***** Records for the task

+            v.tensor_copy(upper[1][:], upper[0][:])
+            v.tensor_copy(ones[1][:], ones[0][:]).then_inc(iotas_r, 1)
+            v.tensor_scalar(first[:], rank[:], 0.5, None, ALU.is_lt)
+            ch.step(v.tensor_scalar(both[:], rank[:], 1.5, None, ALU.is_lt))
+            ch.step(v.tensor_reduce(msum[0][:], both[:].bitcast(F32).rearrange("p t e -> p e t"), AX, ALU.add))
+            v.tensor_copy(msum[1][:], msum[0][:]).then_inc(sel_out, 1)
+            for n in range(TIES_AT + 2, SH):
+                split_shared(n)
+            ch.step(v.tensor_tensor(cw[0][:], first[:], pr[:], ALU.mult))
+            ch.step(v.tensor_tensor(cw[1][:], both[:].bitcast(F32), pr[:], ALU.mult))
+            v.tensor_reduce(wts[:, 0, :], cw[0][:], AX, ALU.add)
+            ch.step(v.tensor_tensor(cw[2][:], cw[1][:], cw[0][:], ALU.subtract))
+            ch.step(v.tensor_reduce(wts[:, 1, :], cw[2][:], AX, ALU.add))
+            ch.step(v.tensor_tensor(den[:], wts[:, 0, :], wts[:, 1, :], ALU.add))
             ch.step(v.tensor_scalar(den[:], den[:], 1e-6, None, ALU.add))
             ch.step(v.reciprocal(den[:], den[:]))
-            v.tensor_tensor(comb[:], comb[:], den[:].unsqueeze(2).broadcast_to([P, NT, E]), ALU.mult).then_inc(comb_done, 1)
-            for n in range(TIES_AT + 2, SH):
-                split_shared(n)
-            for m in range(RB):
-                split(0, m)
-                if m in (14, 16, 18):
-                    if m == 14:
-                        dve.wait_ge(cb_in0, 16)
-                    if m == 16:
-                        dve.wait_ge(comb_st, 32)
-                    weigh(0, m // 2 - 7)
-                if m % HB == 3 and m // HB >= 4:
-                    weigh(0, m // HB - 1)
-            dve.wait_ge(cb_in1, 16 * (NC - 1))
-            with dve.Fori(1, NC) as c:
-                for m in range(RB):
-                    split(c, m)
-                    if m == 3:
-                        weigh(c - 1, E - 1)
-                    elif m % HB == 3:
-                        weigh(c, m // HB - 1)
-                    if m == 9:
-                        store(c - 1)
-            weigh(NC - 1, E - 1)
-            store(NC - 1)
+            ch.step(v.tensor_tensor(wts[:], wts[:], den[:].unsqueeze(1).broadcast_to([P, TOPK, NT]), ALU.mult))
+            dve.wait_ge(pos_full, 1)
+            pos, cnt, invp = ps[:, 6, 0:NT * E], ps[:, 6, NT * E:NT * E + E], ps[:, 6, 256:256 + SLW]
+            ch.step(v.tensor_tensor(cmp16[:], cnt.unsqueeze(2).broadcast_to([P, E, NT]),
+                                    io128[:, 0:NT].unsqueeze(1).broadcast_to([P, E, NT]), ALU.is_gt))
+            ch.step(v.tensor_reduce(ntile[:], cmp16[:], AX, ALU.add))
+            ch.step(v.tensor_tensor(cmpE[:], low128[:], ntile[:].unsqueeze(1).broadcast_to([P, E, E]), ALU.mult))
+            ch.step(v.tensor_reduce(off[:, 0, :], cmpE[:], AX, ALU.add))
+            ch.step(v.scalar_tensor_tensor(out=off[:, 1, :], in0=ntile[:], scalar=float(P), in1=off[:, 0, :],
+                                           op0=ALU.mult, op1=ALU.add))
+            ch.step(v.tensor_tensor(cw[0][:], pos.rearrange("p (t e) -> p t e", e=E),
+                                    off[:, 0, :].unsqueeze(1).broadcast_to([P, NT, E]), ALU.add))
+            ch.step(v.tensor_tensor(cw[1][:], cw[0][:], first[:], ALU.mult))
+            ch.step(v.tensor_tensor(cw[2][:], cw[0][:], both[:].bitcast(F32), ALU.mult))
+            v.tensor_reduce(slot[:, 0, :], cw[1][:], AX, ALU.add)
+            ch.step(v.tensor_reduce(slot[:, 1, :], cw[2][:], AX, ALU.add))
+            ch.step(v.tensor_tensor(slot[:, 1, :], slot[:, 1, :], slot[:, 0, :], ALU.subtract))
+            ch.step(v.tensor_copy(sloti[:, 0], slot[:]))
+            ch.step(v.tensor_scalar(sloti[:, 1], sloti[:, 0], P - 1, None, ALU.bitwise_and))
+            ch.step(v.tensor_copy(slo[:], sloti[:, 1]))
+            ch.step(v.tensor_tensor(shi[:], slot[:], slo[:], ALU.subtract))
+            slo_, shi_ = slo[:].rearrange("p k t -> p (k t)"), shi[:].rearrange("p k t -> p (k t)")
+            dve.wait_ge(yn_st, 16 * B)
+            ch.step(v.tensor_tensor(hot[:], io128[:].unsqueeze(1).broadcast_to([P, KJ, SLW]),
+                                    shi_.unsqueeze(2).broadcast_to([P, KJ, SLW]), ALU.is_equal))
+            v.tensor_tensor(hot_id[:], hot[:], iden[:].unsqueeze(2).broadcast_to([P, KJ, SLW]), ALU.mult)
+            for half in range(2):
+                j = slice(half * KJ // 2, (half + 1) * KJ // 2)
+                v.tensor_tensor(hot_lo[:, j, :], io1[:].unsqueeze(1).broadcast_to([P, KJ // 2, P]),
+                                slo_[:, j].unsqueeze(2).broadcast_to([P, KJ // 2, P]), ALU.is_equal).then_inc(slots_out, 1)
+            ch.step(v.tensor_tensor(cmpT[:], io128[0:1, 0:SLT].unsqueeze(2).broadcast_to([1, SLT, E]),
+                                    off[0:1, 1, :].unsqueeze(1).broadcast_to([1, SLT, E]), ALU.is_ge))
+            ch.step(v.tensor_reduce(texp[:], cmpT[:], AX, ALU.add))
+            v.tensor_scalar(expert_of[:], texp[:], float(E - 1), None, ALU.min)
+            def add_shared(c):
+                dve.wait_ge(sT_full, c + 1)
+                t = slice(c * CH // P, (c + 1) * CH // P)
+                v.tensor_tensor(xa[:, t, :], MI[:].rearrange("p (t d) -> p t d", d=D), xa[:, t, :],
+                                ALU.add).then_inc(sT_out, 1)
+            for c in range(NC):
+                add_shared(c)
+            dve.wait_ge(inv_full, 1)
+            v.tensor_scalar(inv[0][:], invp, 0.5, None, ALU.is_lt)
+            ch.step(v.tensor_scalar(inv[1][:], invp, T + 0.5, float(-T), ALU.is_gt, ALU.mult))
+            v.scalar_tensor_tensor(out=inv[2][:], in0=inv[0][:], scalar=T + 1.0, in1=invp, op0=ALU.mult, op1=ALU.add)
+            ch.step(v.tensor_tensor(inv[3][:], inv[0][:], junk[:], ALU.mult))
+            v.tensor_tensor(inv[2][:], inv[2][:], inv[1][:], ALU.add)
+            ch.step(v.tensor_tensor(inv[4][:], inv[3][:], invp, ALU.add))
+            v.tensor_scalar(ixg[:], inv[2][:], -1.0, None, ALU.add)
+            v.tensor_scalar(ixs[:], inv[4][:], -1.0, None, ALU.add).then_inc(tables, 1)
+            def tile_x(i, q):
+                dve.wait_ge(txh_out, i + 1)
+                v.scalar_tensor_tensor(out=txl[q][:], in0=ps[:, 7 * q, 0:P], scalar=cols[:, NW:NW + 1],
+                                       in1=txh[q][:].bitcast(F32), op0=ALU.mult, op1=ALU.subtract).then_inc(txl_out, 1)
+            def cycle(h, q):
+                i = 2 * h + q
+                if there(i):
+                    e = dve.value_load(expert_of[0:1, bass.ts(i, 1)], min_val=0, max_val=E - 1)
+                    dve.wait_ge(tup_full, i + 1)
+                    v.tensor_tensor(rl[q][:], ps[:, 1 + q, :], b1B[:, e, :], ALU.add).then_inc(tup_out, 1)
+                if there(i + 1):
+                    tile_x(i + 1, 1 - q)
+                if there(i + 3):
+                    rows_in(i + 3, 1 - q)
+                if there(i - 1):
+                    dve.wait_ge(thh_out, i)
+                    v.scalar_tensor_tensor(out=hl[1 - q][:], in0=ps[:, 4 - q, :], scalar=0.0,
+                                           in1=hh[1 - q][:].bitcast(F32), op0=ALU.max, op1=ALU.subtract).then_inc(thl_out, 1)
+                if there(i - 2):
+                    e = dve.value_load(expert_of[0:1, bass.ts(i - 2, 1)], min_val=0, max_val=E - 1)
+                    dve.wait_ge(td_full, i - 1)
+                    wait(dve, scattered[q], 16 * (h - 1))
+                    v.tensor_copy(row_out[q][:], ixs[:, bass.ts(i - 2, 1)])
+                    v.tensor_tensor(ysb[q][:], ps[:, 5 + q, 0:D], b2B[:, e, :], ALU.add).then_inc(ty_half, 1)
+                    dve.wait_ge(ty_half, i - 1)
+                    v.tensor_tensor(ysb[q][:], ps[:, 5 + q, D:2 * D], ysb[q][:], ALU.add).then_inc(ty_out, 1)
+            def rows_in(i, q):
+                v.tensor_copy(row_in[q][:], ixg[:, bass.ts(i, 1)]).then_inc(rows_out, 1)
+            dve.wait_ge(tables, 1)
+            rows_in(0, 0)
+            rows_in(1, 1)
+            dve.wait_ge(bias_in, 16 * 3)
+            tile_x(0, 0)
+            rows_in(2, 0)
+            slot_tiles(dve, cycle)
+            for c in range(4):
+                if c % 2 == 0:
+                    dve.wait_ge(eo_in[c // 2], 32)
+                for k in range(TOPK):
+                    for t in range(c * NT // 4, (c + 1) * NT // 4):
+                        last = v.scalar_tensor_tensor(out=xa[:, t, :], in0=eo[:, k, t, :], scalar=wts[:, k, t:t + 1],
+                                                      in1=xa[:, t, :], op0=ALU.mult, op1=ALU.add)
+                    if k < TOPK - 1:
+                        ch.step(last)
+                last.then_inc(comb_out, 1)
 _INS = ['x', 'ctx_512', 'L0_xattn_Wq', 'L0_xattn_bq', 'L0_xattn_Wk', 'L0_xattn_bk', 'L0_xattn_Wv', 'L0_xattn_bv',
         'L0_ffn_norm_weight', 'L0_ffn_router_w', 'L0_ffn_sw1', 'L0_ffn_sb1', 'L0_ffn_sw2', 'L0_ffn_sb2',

**********
***** Records for the task

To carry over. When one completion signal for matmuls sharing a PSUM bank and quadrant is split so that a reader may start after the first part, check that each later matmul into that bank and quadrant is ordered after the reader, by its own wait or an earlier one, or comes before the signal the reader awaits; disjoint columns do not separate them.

**********

■ Problem details: Copy out the lines above exactly, beginning at the one that contains "op0=ALU.max, op1=ALU.subtract).then_inc(thl_out, 1)" and ending at the one that contains "if k < TOPK".

■ The answer:
+                                           in1=hh[1 - q][:].bitcast(F32), op0=ALU.max, op1=ALU.subtract).then_inc(thl_out, 1)
+                if there(i - 2):
+                    e = dve.value_load(expert_of[0:1, bass.ts(i - 2, 1)], min_val=0, max_val=E - 1)
+                    dve.wait_ge(td_full, i - 1)
+                    wait(dve, scattered[q], 16 * (h - 1))
+                    v.tensor_copy(row_out[q][:], ixs[:, bass.ts(i - 2, 1)])
+                    v.tensor_tensor(ysb[q][:], ps[:, 5 + q, 0:D], b2B[:, e, :], ALU.add).then_inc(ty_half, 1)
+                    dve.wait_ge(ty_half, i - 1)
+                    v.tensor_tensor(ysb[q][:], ps[:, 5 + q, D:2 * D], ysb[q][:], ALU.add).then_inc(ty_out, 1)
+            def rows_in(i, q):
+                v.tensor_copy(row_in[q][:], ixg[:, bass.ts(i, 1)]).then_inc(rows_out, 1)
+            dve.wait_ge(tables, 1)
+            rows_in(0, 0)
+            rows_in(1, 1)
+            dve.wait_ge(bias_in, 16 * 3)
+            tile_x(0, 0)
+            rows_in(2, 0)
+            slot_tiles(dve, cycle)
+            for c in range(4):
+                if c % 2 == 0:
+                    dve.wait_ge(eo_in[c // 2], 32)
+                for k in range(TOPK):
+                    for t in range(c * NT // 4, (c + 1) * NT // 4):
+                        last = v.scalar_tensor_tensor(out=xa[:, t, :], in0=eo[:, k, t, :], scalar=wts[:, k, t:t + 1],
+                                                      in1=xa[:, t, :], op0=ALU.mult, op1=ALU.add)
+                    if k < TOPK - 1:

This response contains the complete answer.